BMI: body mass index.

Older age and being male were predictors in both risk models [5, 6]. Male sex has consistently been identified as a risk factor in other models of lung cancer surgery risk. The fact that advancing age had adverse effects on mortality and morbidity in the present patients younger than 80 years but not in those aged 80 years or older is likely attributable to selection bias. Physical performance might be similar for surgical candidates in these age groups. Interstitial pneumonia and comorbidities such as haemodialysis and liver cirrhosis were significant risk factors. Interstitial pneumonia is diagnosed on the basis of a radiologic finding of a fibrotic shadow with traction bronchiolectasis in bilateral basal segments, regardless of respiratory symptoms and diffusing capacity of the lung carbon monoxide. Affected patients are susceptible to lethal postoperative respiratory failure from acute exacerbation of interstitial pneumonia [13]. The diffusing capacity can be accepted as important predictors of operative mortality and morbidity after lung cancer resection [7]; therefore, these data have been documented since 2017.

Respiratory acidosis caused by respiratory failure is fatal for patients undergoing maintenance haemodialysis who cannot compensate for respiratory acidosis and hyperkalaemia by metabolic alkalosis [14]. Child–Pugh Class B/C liver cirrhosis can cause malnutrition, prolonged pleural discharge and bleeding and may thus be a risk factor [15].

A tumour diameter >3 cm and a clinical stage of 2 or higher are important variables relating to extensive resection and are likely to be important risk factors. Evidence from numerous studies indicates that minimally invasive surgery, including video-assisted thoracoscopic surgery, has favourable effects on mortality and morbidity. However, candidates for minimally invasive surgery may be more likely to have early lung cancer. Thus, the surgical approach should not be included in the risk calculation because of likely selection bias and institutional bias. Propensity-matched analysis is required in order to clarify risk with respect to the use of a minimally invasive approach [16]. In addition, because of the increasing number of patients with less invasive adenocarcinoma, the variable non-adenocarcinoma was identified as a risk factor.

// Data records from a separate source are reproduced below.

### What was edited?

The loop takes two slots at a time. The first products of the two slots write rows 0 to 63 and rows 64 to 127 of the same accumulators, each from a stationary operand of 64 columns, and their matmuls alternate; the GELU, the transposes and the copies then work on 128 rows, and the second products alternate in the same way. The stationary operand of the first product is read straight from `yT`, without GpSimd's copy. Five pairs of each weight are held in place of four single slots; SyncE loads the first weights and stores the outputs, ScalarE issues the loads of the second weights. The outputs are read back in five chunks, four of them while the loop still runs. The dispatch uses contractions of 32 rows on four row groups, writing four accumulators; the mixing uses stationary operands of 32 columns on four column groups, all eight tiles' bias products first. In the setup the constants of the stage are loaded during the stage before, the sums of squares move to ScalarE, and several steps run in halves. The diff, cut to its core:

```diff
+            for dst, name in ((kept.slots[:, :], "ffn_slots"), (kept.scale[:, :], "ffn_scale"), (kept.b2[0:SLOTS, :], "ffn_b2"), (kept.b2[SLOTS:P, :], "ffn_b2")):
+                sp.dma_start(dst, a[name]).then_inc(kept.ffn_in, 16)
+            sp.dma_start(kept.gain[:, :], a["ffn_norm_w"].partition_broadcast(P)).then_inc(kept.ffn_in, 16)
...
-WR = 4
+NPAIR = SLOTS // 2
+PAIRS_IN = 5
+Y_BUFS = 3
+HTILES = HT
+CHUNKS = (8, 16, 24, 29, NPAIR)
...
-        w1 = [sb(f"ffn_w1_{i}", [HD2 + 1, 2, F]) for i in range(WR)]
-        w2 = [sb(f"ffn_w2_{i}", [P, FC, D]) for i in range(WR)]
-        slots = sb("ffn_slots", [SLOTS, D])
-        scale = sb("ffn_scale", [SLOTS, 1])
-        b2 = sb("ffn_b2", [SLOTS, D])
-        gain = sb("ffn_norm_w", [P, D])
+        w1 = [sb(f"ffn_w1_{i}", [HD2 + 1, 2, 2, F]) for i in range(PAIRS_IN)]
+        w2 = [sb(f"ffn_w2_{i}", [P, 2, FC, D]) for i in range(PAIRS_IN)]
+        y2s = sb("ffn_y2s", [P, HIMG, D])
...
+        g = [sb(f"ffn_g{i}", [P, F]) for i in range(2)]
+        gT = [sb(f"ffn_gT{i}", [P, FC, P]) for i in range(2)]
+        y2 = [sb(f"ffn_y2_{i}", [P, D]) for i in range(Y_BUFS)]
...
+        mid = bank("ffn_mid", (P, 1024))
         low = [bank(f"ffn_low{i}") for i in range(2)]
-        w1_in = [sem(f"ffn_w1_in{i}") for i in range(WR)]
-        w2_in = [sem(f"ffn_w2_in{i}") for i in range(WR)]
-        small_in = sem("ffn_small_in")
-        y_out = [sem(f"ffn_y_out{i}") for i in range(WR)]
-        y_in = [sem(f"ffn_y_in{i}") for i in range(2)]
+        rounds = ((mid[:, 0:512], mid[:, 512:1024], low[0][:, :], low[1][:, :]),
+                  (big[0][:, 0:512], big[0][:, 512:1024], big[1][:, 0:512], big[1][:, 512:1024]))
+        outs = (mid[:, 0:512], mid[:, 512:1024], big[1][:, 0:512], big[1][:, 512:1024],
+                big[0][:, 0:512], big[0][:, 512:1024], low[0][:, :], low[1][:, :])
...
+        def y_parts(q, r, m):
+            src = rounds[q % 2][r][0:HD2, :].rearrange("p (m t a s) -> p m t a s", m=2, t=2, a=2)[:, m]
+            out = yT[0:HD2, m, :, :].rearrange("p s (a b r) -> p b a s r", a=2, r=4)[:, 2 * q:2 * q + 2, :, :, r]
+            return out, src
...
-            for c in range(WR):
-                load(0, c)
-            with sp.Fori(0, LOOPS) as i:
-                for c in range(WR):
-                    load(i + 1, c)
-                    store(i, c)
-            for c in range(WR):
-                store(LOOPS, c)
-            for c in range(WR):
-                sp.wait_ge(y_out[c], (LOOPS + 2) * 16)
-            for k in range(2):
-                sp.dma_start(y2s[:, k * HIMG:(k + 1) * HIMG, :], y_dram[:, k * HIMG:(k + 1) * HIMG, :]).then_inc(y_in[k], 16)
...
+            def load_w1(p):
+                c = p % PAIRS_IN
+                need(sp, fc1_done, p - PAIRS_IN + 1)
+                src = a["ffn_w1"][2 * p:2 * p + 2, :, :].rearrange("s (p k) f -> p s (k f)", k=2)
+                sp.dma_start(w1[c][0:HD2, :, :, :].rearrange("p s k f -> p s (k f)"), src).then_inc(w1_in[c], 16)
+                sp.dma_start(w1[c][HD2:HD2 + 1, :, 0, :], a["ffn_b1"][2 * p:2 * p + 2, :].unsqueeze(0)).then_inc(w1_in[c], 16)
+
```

Pneumonectomy resulting in cardiopulmonary dysfunction and bronchopleural fistula is an important risk factor in lung cancer surgery [17]. In our model, other risk factors were right lower lobectomy—which can result in the presence of a large pleural dead space in the thoracic cavity, where bronchopleural fistulae might develop [18]—and chest wall resections other than resection of the first rib, which may cause postoperative respiratory failure [19].

Our analysis showed that risk models based on the NCD 2014 could be validated with the NCD 2015. Validation analysis confirmed the feasibility of the risk model. However, patient demographics, lung cancer oncology and treatment strategy, among other factors, will continue to change as societies age and medical science advances. Furthermore, the 8th edition of the tumour, node and metastasis classification for lung cancer was published by the International Association for the Study of Lung Cancer. If adverse effects resulting in operative mortality and morbidity are changing, the risk models for lung cancer surgery will need to be reviewed, particularly in rapidly changing societies. Our NCD data collection system will continue to enable data managers to respond to changes in data input, as the system is able to annually update risk models for lung cancer surgery.